The package is dense and the applications for aid are long and complex, leaving potential beneficiaries scrambling to understand, much less secure, payouts. On the bright side, the lengthy bill is full of opportunity: CohnReznick partner and practice leader of federal tax services Brian Newman said provisions could lead to previously unexpected potential refunds from past years, offering an extra boost for commercial real estate employers and property owners.  Show Full Story

 

I think there’s a lot of optimism around it,” Newman said of CARES, which contains what he sees as taxpayer-friendly provisions that should help free taxpayer dollars.

 

These are included alongside the Small Business Association loan Paycheck Protection Program. For certain businesses with under 500 employees per location, forgivable loans are available from the SBA to address payroll expenses — salaries, bonuses, healthcare and retirement benefits, and parental leave — and in some cases, to a limited extent rent or mortgage interest payment. 

 

Businesses may then be able to apply for loan forgiveness for funds used in the first eight weeks of the program — but the amount forgiven will be reduced for employers that lay off employees or reduce wages by more than 25%. 

 

Newman said many business owners are focused on this loan in hopes of securing enough financial assistance to hang on to their employees.
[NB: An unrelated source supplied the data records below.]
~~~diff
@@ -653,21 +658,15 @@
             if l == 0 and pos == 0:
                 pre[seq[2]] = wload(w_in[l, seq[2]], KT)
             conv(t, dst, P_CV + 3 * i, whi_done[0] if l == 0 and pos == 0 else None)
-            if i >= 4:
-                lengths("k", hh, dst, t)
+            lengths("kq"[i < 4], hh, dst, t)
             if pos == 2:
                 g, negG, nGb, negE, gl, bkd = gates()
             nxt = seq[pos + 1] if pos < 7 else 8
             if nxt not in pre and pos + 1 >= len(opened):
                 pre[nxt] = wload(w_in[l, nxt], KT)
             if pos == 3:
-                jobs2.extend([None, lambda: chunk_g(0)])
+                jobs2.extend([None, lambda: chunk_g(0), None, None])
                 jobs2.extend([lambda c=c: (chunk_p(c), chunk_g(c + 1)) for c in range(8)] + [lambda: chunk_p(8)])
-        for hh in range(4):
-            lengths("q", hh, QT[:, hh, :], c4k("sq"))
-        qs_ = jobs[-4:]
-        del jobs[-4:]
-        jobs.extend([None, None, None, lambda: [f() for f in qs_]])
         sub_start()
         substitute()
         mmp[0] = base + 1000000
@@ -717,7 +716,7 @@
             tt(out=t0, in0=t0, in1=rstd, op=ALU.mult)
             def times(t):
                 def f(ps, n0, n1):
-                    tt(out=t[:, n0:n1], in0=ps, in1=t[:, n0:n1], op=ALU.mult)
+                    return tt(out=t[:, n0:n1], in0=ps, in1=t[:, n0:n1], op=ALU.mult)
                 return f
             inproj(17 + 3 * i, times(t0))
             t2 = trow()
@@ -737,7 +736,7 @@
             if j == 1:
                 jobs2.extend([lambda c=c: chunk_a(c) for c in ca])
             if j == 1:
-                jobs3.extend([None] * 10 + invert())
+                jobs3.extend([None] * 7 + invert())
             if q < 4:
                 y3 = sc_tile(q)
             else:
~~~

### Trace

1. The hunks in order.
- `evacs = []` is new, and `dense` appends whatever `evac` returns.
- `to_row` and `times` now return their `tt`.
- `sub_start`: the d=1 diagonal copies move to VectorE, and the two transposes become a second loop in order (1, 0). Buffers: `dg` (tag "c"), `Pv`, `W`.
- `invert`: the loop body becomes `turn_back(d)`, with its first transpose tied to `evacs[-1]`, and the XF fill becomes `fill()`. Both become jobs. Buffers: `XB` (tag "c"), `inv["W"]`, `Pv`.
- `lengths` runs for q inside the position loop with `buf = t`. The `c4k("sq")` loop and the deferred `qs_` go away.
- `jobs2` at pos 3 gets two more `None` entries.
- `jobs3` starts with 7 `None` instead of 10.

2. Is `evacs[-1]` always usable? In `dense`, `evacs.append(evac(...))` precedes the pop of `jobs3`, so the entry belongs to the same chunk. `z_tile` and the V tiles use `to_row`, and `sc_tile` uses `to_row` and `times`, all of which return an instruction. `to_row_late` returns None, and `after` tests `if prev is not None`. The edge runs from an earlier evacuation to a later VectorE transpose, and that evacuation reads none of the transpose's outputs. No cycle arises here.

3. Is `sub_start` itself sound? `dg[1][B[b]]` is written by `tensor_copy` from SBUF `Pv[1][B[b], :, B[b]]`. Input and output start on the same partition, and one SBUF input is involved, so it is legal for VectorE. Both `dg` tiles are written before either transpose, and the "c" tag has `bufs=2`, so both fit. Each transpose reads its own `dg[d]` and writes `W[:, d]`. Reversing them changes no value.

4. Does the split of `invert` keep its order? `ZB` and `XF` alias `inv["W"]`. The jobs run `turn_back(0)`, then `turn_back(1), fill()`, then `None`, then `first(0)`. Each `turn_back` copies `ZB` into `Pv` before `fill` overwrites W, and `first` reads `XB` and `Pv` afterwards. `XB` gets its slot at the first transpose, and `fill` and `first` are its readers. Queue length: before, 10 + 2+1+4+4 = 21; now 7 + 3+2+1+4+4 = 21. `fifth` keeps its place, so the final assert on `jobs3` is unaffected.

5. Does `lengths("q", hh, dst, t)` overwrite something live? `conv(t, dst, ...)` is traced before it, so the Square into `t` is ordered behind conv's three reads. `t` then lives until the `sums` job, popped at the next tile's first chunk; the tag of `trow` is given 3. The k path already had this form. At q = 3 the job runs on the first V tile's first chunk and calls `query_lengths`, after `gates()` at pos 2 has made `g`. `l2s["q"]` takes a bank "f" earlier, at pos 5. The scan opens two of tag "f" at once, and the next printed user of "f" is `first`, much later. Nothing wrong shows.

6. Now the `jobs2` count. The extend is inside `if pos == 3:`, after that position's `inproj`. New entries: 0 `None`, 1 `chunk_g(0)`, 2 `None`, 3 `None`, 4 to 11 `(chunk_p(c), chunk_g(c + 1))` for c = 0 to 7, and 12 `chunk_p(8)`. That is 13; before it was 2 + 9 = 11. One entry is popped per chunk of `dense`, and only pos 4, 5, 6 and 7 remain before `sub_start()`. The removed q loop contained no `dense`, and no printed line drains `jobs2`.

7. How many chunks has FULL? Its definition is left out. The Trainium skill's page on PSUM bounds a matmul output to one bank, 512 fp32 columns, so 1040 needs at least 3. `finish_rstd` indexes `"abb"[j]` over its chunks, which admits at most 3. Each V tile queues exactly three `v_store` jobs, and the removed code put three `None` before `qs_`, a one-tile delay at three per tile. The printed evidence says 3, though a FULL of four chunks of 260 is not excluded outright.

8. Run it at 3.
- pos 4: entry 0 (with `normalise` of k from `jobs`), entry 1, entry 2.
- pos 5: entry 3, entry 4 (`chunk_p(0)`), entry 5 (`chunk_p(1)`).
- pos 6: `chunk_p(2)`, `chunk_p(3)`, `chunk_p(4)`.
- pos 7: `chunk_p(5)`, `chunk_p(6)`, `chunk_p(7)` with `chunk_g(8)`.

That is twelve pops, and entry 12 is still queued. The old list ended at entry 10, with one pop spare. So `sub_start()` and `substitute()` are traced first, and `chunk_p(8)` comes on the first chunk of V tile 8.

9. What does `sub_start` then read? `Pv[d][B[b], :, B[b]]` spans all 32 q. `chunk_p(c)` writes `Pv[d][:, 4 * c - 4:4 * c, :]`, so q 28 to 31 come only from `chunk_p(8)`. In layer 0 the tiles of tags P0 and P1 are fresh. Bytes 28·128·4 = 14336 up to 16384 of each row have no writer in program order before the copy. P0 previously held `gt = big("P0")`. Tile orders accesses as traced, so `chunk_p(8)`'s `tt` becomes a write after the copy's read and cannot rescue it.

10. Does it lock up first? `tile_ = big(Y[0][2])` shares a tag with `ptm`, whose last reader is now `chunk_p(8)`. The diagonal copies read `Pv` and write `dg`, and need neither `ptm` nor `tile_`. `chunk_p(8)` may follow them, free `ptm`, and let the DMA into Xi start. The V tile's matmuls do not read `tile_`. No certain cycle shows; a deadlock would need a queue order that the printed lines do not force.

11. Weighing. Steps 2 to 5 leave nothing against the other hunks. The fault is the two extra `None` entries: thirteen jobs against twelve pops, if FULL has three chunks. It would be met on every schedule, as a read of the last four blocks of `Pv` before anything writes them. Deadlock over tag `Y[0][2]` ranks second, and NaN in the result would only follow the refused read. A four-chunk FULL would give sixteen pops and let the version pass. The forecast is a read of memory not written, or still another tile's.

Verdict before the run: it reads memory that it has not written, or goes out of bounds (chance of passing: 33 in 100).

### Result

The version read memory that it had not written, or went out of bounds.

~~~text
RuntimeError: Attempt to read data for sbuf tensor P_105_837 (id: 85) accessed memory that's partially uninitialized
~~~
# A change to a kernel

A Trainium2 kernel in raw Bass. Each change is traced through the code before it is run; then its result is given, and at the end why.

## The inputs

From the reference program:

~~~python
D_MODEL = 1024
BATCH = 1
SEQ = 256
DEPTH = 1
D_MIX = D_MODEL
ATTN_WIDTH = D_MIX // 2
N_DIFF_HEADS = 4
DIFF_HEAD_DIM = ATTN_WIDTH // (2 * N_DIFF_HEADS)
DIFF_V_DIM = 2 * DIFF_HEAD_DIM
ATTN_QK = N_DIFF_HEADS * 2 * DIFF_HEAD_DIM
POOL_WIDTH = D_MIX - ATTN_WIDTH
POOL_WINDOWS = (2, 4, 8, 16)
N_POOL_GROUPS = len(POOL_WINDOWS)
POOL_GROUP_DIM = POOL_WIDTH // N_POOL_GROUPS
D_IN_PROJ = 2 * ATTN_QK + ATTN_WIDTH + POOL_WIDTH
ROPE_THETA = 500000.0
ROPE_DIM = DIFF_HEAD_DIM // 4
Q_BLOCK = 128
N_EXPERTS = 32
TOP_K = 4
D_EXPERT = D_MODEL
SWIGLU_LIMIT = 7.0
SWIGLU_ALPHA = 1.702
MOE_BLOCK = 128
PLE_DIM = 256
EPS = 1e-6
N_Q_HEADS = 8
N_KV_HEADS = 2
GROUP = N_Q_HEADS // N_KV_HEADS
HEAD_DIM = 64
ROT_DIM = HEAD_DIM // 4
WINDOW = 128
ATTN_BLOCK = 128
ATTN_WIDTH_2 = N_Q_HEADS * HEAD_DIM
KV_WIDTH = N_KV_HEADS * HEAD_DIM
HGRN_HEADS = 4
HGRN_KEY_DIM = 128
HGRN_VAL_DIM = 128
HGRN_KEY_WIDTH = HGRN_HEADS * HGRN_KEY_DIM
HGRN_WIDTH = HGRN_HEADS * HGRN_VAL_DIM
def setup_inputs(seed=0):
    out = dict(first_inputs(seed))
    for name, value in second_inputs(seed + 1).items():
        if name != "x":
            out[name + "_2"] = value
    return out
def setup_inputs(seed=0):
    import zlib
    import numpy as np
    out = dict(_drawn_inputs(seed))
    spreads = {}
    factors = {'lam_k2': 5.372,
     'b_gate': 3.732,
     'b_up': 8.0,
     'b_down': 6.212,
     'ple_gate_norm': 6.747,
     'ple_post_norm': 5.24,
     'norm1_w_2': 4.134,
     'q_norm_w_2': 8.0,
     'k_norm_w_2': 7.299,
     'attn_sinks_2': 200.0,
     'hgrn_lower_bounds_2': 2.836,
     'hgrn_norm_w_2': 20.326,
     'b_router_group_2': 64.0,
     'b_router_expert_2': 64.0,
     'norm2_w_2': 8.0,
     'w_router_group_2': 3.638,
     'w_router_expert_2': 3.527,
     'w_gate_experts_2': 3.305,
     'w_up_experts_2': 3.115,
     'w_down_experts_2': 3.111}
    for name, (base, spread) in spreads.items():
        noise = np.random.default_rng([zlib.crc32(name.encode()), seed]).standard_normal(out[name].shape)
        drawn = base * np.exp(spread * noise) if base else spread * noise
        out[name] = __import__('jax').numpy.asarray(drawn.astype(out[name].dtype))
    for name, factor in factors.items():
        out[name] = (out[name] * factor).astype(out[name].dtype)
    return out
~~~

At this early stage, he said there are plenty of unanswered questions, down to the basics, such as what companies are eligible. “How do you determine whether you fit into the under 500 employees or not? We’re looking at these questions trying to help our clients make a determination, but we’re still hoping for additional guidance here.”

 

What many business owners are not so focused on are the tax provisions. In the pages of the CARES Act are bills concerning net operating losses, excess business losses, business interest expense and depreciation rules, to name a few.

 

According to Newman, CARES has reversed the 2017 Tax Cuts and Jobs Act’s provisions barring  the offset of excess business losses, retroactively providing taxpayers with 2018 and 2019 refunds and removing the limits on 2020’s excess business losses. 

 

The package also lifts limitations on, and permits carrybacks of, net operating losses.

 

“If a taxpayer has a net operating Loss, TCJA had eliminated the ability to carry back to get at taxes paid in prior years in order to generate income that would then offset the net operating loss,” Newman said. “This act allows taxpayers to take a net operating loss in 2018 or 2019 and carry it back up to five years, to wherever you have income. It’s another way to get at taxes that have already been paid and to help fund businesses.”

 

Newman, who is an adjunct professor for the University of Hartford’s Master of Science in Taxation, said that internally, this net operating losses provision was his “top choice” for possible taxpayer-friendly aspects he hoped to see in a stimulus bill. 

 

Another potential win for property owners, he said, is the provision regarding qualified improvement property. “There was a drafting error in the original TCJA. Originally, for commercial property, QIP additions made to the interior were supposed to be depreciable over a 15-year period, in which case they would have also been eligible for bonus depreciation. That would have meant you could’ve written them off in one year,” Newman said. “But because of technical error, that 15-year period became 39 years, without eligibility for bonus depreciation. This is something we’ve been living with for the past year and a half. It was never corrected — until now.” 

 

Per the CARES Act, Newman said businesses should be able to file an amended return for 2018 and free up extra cash. However, the precise steps for how to do that are yet to be laid out. 

 

On April 1, the House Financial Services Committee published an FAQ about the act’s financial service provisions, but there is still a great deal of clarity needed, and accountants and financial services experts are keeping tabs as those develop.

 

“We’re just guessing at this point. But it’s been fixed, and that’s going to provide real estate owners with a much-needed tax break in that area.”

 

And, there may be more good news on the horizon, in the form of a following bill with additional provisions. “Limitation on state and local tax deduction may be reconsidered in the next bill, which would again be taxpayer-friendly, so we’re looking forward to the next bill as well.”